Georgies almost always travel in packs. A few hours and several Sambuca shooters later, expect to see two, maybe three of them going at one other whilst bawling their mascara-laden eyes out.
Here’s the thing: there’s nothing all that wrong with Owen, really. He seems like a genuinely nice guy: he’s on a gap year, travelling around by himself, and just wants to know if anyone’s sitting there, or whether you’d mind him tagging along with you for the night.
But, like a stray cat that you shouldn’t have been so generous as to feed in the first place, Owen’s a hard one to shake. Not that there’s anything particularly wrong with that: he really does mean well, and seems outgoing enough.
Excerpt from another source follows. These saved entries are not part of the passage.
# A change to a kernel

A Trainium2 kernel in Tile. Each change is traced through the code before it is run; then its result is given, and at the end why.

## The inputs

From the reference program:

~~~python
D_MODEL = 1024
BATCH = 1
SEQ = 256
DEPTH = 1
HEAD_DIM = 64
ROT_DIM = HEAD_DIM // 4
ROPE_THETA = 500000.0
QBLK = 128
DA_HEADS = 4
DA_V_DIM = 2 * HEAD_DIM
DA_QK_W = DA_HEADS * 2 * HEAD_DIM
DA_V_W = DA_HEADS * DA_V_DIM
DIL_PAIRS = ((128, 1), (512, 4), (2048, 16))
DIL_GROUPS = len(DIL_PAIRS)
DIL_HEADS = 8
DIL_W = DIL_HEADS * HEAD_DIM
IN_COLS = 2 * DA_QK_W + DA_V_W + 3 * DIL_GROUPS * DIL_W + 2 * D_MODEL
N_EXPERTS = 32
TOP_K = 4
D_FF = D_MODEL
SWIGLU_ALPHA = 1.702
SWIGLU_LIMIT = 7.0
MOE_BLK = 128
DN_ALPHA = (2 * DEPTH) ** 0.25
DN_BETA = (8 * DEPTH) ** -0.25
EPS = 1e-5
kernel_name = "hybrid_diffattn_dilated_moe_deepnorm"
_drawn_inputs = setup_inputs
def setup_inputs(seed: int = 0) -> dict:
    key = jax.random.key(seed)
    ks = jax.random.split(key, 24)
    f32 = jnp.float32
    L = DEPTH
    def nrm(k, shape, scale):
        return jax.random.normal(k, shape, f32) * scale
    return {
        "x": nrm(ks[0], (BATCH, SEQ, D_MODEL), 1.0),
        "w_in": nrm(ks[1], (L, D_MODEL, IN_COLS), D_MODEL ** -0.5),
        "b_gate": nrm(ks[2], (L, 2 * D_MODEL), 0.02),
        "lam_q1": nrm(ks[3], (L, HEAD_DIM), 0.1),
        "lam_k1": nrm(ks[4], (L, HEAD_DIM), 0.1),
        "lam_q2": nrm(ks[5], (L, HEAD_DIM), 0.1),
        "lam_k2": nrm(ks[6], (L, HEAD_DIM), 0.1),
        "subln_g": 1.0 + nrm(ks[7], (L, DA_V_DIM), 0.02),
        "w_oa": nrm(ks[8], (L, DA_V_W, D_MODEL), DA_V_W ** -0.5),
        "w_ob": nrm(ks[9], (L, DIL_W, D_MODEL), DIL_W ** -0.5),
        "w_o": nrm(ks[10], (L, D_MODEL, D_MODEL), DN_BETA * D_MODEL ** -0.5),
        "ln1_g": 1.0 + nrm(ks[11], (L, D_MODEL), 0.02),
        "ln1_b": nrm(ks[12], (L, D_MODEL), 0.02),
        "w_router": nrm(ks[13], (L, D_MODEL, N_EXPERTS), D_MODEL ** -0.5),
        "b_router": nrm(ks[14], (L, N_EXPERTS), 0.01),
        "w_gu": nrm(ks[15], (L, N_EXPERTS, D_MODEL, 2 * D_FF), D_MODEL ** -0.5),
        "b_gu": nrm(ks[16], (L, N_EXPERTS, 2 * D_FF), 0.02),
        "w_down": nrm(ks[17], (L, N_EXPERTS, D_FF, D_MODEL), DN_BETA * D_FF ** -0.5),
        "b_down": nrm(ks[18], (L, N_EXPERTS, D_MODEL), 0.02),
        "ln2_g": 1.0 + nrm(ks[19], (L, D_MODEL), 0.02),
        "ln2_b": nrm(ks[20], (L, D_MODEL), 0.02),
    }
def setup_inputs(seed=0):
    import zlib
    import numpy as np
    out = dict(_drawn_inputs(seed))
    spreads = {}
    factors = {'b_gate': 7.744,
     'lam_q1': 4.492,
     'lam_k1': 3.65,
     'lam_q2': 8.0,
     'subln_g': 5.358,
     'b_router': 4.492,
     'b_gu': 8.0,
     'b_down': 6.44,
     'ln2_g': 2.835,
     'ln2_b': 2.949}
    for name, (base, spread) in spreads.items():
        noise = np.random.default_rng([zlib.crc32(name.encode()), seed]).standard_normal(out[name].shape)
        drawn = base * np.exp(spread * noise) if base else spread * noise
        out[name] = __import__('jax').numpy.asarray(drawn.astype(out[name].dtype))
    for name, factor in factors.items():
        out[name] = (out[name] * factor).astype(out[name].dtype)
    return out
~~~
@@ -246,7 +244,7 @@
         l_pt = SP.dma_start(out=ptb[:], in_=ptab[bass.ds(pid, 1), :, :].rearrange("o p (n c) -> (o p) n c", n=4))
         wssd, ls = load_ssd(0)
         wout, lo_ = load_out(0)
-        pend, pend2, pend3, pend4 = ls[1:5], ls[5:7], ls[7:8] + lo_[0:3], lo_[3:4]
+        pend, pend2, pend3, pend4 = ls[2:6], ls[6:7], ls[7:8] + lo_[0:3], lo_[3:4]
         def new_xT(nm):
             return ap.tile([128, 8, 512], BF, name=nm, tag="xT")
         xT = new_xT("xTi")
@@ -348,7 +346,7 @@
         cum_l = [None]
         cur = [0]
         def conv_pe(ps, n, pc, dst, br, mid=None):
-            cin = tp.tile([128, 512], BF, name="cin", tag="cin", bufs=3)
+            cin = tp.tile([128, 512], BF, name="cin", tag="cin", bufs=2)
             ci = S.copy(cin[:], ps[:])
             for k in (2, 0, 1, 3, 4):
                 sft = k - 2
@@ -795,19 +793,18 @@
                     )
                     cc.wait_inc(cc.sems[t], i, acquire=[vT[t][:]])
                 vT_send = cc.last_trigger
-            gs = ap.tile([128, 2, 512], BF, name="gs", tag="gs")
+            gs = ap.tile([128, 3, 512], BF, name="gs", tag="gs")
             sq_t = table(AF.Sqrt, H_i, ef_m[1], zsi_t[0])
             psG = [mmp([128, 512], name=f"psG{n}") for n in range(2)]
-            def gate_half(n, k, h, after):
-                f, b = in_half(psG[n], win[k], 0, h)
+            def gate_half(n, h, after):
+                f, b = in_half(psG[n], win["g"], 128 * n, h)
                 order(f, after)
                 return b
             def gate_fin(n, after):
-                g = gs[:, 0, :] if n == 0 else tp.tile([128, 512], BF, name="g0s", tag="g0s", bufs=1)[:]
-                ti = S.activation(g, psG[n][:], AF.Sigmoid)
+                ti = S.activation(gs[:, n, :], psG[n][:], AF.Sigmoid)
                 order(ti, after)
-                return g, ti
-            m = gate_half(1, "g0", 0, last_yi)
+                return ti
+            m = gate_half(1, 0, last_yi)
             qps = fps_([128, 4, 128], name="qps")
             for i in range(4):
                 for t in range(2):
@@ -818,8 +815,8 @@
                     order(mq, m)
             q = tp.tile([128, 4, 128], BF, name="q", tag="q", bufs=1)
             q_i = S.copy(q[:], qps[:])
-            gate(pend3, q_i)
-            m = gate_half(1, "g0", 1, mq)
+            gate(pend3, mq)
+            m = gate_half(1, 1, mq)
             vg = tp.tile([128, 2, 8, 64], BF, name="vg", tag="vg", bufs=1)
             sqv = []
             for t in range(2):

It’s just that he’s a little socially inept.
Owen’s a lover of small talk, and will always default with the old faithful “So where have you been so far?” chat. He will attach himself to you like a remora fish, gently penetrating any and every social circle you find yourself in – and that’ll be fine, because he’s just so bloody polite.
But he also doesn’t quite understand social faux pas’, and has a pretty bad habit of putting his foot in his mouth. Particularly once he’s had a few drinks, Owen will inevitably start spouting inappropriate jokes and/or sentiments, loudly and uncomfortably, in some kind of schoolyard attempt to curry favour.
But he does seem like a pretty nice guy, overall.
Someone you know
You probably feel like you’ve travelled to the far ends of the earth; that you’re in a whole new world enjoying a wealth of brand new experiences; that ‘home’ is a distant memory. But the tourist trail is real, it’s a small world after all, and you’ll inevitably come to realise all of this at some point because, no matter where you are, you will almost definitely run into someone you know.
It’ll probably be somebody you haven’t seen since primary school, or that you only half-knew in high school – someone that was in your tute at uni, perhaps. You’ll bump heads whilst standing in the bar line, exclaim over-enthusiastically about how incredible it is to run into each other, here of all places, and maybe even spend the night sharing rounds. Then you’ll part ways and never see one other again.
Not such a lonely planet after all, eh?